Cell proliferation under flask versus flow cell platform

For the growth comparison experiment, we used the dfr1/DFR1 heterozygous deletion strain, derived from BY4743 [Citation20]. This strain is deleted for a single copy of the enzyme dihydrofolate reductase, which is the established target of methotrexate [Citation21].

Yeast growth in flasks

We propagated a cell suspension, characterized by an optical density measured at 600 nm (OD600 nm) of 0.25, in 50 ml YPD in a flask at 30°C for three generations, and performed readings with an Eppendorf (Hamburg, Germany) Biophotometer every 15 min.

Yeast growth in flow cell

We loaded 5 μl of a cell suspension with an OD600 nm of 5 into a flow cell, and grew the cells at 30°C. To monitor and control the temperature of the flow cell environment, we used a silicon heat tracing cable and temperature sensor wrapped around the 63× oil-immersion objective. The Zeiss Axiovert 200 m microscope captured images of proliferating cells every 15 min for 8 h.

Viability assay

To prepare the samples for the spot assay, we grew BY4743 cells in the presence of 2.0, 1.0, 0.5 or 0.25 mM methotrexate, or 2% DMSO vehicle control for 20 h, normalized them to an OD600 nm of 1 and transferred them to a 96-well plate. We subsequently performed fivefold serial dilutions on each sample, spotted them onto YPD agar by transferring 5 μl of each suspension, and grew the cells at 30°C for 48 h prior to image acquisition.

Results & discussion

Fluorescent signal detection comparison in flow cell versus microscope slide

To study the ability to obtain fluorescent signals from live cells on the CLiC instrument and compare the data to that obtained from conventional microscope slides, we captured images of BY4743 cells stained with 4-μM FM4–64 vacuolar rim stain on a microscope slide and a CLiC flow cell under similar fluorescent settings. An unstained BY4743 negative control sample was also analyzed. Both platforms detected fluorescent signals consistent with vacuolar rims in stained cells (A). From visual inspection, the CLiC instrument captured the stained vacuolar rims with high contrast. Quantitatively, the average signal-to-noise ratio with CLiC was enhanced compared with the microscope slide, 5:1 versus 3:1, respectively (B). The CTCF distribution of the stained samples on the two platforms were not significantly different; however, the distribution obtained with CLiC extended over a larger dynamic range of signals, highlighting the CLiC ability to detect higher signals (B).

Figure 2. Corrected total cell fluorescence of FM4-64 stained cells under confinement in the convex lens-induced confinement instrument flow cell versus on a traditional microscope slide.
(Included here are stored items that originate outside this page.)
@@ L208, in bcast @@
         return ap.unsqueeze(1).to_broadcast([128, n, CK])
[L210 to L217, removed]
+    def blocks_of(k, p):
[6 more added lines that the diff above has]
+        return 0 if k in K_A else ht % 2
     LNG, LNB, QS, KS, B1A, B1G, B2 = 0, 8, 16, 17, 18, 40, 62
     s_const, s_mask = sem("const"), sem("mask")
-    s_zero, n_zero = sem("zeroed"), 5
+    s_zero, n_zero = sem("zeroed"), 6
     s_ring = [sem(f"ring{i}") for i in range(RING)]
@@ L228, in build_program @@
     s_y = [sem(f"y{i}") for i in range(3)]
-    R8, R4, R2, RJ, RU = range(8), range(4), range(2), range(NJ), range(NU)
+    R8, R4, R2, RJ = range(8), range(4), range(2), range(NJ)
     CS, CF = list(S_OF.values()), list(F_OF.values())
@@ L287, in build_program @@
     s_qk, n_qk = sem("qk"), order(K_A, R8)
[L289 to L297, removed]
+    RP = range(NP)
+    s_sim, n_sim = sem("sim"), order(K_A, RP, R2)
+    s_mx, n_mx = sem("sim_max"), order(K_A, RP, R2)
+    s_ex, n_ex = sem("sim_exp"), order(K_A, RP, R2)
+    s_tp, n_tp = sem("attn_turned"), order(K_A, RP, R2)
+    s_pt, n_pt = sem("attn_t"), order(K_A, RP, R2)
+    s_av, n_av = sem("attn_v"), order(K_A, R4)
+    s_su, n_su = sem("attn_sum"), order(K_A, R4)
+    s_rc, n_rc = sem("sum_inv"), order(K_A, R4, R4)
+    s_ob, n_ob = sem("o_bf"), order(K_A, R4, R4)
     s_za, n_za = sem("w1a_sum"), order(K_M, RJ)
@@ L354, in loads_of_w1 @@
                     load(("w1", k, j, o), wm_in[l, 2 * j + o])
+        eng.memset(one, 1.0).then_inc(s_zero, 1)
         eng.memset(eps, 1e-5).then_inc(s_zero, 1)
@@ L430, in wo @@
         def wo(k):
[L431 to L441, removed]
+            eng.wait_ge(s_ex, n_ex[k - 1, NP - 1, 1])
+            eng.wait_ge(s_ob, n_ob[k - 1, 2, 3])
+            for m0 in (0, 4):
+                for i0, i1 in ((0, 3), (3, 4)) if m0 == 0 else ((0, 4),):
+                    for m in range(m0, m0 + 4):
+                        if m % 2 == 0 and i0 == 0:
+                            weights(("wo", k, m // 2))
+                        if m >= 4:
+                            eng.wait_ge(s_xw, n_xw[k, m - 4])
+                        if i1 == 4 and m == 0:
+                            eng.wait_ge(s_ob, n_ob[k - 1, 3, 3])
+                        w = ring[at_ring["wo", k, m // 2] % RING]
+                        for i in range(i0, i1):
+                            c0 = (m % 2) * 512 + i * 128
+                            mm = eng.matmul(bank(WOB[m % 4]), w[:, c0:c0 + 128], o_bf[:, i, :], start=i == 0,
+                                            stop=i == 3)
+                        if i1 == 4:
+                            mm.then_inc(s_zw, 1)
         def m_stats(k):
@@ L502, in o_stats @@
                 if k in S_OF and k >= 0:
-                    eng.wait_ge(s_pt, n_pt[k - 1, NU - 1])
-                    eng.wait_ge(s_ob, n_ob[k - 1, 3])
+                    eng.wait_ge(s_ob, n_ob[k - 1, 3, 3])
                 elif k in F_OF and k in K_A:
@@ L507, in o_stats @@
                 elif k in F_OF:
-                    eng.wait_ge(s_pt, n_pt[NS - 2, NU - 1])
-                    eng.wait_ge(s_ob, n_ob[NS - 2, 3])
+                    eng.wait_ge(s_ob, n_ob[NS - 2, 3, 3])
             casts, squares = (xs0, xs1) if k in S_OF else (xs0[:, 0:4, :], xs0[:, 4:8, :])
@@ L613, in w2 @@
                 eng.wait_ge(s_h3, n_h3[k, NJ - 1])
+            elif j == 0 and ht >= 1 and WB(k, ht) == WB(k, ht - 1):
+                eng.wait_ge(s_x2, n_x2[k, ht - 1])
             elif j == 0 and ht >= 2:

(A) Representative images of BY4743 unstained (-) or stained with FM4-64 vacuolar stain (+) and captured under a traditional microscope slide or when confined in the CLiC flow cell. Imaging performed under BF channel and fluorescent channel (Cy3, FM4-64). (B) Box and Whisker plot of corrected total cell fluorescence distribution for n ≥ 300 cells per condition.

BF: Brightfield; CLiC: Convex lens-induced confinement; CTCF: Corrected total cell fluorescence; S:N: Signal-to-noise ratio.

Figure 2. Corrected total cell fluorescence of FM4-64 stained cells under confinement in the convex lens-induced confinement instrument flow cell versus on a traditional microscope slide. (A) Representative images of BY4743 unstained (-) or stained with FM4-64 vacuolar stain (+) and captured under a traditional microscope slide or when confined in the CLiC flow cell. Imaging performed under BF channel and fluorescent channel (Cy3, FM4-64). (B) Box and Whisker plot of corrected total cell fluorescence distribution for n ≥ 300 cells per condition.BF: Brightfield; CLiC: Convex lens-induced confinement; CTCF: Corrected total cell fluorescence; S:N: Signal-to-noise ratio.

Signal detection of cells stained with 2.5 μg/ml DAPI for 30 min also demonstrated signal detection sensitivity differences between the CLiC flow cell versus the microscope slide. The average integrated fluorescence per stained cell was 10,517 for n = 110 cells visualized on a microscope slide compared with 17,192 for n = 104 cells imaged under confinement with CLiC. Under a student's two-tailed t-test, assuming equal variances between the samples, the distribution of signals was significantly higher in CLiC flow cells (p < 0.05) (A & B).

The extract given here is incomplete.